The nanoparticles, composed of protamine and a polysaccharide (hyaluronic acid or alginate), were obtained using a mild ionic cross-linking technique. The size and surface charge of the nanoparticles could be modulated by adjusting the ratio of the components. Prototypes with optimal physicochemical characteristics and satisfactory colloidal stability were selected for the assessment of their antigen loading capacity, antigen stability during storage and in vitro and in vivo proof-of-concept studies. In vitro studies showed that antigen-loaded nanoparticles induced the secretion of cytokines by macrophages more efficiently than the antigen in solution, thus indicating a potential adjuvant effect of the nanoparticles. Finally, in vivo studies showed the capacity of these systems to trigger efficient immune responses against the hepatitis B antigen following intramuscular administration, suggesting the potential interest of protamine–polysaccharide nanoparticles as antigen delivery systems.

Introduction

Since their implementation in 1926, aluminum salts have had a crucial role in making vaccination the most important human intervention in the improvement of global health. But despite its great value, alum has important shortcomings, such as (i) insufficient adjuvant effect for subunit vaccines and peptides, (ii) lack of effect when administered via non-parenteral routes, (iii) unwanted side effects, i.e. local reactions or hypersensitization in allergic patients and (iv) limited thermostability [1], [2]. Due to these limitations, significant efforts have been made to develop alternative adjuvants.

In a broad sense, an adjuvant could be defined as a molecule or structure that can increase and/or modulate the immunogenicity of an antigen, allowing it to induce a potent and persistent immune response at low doses [3]. Some authors divided the adjuvants into two groups: immunostimulants (adjuvants that interact with specific receptors of antigen presenting cells) and delivery systems [4]. Particulate delivery systems may act as adjuvants because they can modify the uptake, trafficking and processing of antigens, which results in better and more adequate immune responses [5], [6].

In the design of novel “alum-free” vaccine particulate delivery systems, it is necessary to consider the nature of the antigen and its intrinsic immunogenicity, the administration route and the availability of biomaterials with an adequate safety profile.
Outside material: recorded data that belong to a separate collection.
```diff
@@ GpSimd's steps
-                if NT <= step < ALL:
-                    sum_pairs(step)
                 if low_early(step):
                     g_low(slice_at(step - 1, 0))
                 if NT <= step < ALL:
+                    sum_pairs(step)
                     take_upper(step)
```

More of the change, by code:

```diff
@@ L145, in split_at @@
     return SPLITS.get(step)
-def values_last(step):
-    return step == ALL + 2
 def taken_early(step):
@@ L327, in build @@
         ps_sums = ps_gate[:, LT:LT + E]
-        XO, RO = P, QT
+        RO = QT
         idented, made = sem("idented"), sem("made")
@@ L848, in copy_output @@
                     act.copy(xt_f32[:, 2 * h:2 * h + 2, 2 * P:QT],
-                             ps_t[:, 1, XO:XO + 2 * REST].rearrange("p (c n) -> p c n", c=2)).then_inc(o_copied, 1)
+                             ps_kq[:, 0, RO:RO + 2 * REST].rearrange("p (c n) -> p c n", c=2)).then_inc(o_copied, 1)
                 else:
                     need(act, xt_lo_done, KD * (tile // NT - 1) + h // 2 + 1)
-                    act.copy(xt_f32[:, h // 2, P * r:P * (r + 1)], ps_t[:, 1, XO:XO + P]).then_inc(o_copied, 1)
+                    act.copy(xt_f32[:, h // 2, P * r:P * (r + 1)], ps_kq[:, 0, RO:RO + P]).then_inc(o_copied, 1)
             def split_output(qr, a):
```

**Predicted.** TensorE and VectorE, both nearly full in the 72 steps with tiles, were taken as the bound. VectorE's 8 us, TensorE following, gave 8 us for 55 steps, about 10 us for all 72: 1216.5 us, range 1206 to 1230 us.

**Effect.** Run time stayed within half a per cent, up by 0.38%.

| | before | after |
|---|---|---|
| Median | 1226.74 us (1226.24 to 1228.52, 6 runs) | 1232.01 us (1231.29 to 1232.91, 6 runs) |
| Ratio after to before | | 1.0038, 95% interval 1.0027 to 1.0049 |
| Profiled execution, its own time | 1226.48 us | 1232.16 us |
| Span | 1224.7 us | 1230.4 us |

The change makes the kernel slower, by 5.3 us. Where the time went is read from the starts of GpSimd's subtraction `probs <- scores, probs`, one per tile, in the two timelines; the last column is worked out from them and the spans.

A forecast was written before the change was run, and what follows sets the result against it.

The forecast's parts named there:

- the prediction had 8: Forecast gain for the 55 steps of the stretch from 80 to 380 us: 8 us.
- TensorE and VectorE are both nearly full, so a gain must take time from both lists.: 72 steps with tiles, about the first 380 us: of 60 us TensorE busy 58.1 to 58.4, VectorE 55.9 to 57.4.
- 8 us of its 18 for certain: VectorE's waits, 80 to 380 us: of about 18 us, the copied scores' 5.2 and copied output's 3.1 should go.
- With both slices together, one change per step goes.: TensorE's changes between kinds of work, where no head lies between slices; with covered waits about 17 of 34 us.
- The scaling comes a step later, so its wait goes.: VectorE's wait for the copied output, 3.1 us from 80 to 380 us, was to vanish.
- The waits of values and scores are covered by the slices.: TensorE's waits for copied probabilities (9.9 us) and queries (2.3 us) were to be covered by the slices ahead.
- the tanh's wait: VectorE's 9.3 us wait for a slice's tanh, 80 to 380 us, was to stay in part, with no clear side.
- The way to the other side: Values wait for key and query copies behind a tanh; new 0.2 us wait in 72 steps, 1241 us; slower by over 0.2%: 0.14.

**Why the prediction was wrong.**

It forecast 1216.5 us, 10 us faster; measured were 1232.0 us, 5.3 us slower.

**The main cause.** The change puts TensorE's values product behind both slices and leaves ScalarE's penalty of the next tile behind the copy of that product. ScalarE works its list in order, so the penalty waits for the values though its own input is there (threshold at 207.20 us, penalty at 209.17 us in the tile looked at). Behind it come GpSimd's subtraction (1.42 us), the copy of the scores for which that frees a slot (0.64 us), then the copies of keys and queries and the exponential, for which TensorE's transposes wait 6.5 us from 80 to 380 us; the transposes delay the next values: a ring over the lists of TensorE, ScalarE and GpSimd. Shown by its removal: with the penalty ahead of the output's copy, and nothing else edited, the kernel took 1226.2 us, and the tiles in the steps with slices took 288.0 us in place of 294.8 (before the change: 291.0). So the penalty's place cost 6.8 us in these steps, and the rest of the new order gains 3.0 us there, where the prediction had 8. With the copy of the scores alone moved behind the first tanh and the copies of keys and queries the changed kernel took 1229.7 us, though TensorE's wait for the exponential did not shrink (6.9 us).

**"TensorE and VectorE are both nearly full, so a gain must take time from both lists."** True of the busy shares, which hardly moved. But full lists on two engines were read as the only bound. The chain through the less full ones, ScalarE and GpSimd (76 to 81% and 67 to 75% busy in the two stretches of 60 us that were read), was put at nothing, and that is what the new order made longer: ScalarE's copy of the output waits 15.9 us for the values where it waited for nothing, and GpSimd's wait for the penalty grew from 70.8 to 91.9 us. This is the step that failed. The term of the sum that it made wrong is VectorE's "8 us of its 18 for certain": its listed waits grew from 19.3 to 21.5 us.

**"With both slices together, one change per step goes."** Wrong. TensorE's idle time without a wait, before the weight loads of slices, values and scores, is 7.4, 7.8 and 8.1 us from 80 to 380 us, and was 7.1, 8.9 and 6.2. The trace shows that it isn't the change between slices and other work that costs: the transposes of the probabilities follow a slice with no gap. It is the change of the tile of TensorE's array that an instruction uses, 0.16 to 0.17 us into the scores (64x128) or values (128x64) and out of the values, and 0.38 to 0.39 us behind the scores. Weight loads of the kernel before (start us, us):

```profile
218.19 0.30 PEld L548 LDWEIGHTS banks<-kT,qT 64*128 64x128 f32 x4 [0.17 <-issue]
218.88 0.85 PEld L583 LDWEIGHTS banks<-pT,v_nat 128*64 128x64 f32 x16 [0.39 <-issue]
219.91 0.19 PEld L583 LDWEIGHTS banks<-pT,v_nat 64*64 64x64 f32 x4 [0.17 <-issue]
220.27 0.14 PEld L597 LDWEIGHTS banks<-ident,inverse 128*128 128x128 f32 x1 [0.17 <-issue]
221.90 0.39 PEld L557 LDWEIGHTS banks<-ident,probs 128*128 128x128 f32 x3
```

On the other hand, optimal particle size in antigen delivery still remains a controversial issue [4]. Nanometric systems have raised hope for better adjuvants because of their ability to control the release and increase the trans-epithelial transport of antigens, thus being considered as promising strategies for the development of single dose and needle-free vaccines [7], [8].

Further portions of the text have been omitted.